Das Hauptproblem ist, dass niemand weiss, was geschehen würde, wenn die Schuldenobergrenze geknackt wird.

Wäre die Regierung gezwungen, Zahlungsunfähigkeit (default) in Bezug auf einige Staatsanleihen zu erklären? Oder kommt es zu einer anderen Art von default, wie z.B. Zahlungseinstellung für Güter und Dienstleistungen, die bereits in Anspruch genommen worden sind? Oder gibt es ein komplettes Chaos in fiskalischen Angelegenheiten, ein Rückfall in die Mitte der 1780er Jahre?

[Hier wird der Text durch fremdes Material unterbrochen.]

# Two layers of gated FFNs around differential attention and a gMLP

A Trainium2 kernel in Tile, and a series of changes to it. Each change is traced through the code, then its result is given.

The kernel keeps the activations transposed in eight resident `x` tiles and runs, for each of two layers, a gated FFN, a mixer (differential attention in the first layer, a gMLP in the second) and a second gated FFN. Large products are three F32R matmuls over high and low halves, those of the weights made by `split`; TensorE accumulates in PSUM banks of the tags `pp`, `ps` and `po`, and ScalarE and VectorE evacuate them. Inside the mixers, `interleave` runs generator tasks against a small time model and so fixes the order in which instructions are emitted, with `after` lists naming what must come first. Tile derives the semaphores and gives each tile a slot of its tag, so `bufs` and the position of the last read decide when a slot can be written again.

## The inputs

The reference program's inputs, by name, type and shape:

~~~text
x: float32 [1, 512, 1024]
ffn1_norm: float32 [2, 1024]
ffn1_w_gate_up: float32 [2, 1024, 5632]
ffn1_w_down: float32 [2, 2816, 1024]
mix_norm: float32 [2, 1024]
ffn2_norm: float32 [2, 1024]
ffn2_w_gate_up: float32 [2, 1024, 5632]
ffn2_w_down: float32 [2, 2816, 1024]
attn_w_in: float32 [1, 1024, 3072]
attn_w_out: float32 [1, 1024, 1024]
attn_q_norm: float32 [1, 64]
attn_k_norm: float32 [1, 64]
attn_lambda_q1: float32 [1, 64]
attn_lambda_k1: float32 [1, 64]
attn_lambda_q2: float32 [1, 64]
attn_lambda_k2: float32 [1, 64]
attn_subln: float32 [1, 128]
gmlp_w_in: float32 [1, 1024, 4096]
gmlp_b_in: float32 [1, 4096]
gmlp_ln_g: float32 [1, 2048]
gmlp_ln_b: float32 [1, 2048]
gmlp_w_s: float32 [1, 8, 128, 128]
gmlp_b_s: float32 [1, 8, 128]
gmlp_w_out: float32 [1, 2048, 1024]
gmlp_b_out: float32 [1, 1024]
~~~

In der Vergangenheit war das Potential für die Verwirrung um die verbindliche Schuldenobergrenze (debt ceiling) gut verstanden. Die Schuldengrenze wurde ohne zu viel Aufregung angehoben. Und die Partei in der Opposition hat es i.d.R. nicht auf einen realen Kampf ankommen lassen, hebt Johnson hervor. Es gibt im Grunde genommen für den Kongress viele andere Möglichkeiten, Einfluss auf die Einnahmen und die Ausgaben (flow) zu nehmen, ohne eine Unordnung zu schaffen, darauf bestehend, dass der Bestand an Schulden mit früheren Verpflichtungen nicht übereinstimme.

Das hat sich jedoch im Sommer 2011 geändert, als einige Republikaner beschlossen, die Obama-Regierung zu default zu zwingen, wenn sie nicht kriegen würden, was sie wollten. Johnson hat damals vor Auswirkungen der Konfrontation im Hinblick auf die Schuldengrenze für den Staatshaushalt gewarnt, weil dadurch viel Unsicherheit ausgelöst würde, was am Schluss die Erholung der Wirtschaft bremsen würde. 

Die Unsicherheit hat weltweit zu einem Anstieg der Risikoaufschläge an den Anleihemärkten geführt und in der Euro-Krise den Druck auf die Peripherie verstärkt. Der an der MIT Sloan lehrende Wirtschaftsprofessor legt nun nahe, dass aufgrund der politischen Spiele demnächst erneut mit Unsicherheit zumindest in Höhe von Sommer 2011, wenn nicht sogar höher zu rechnen ist.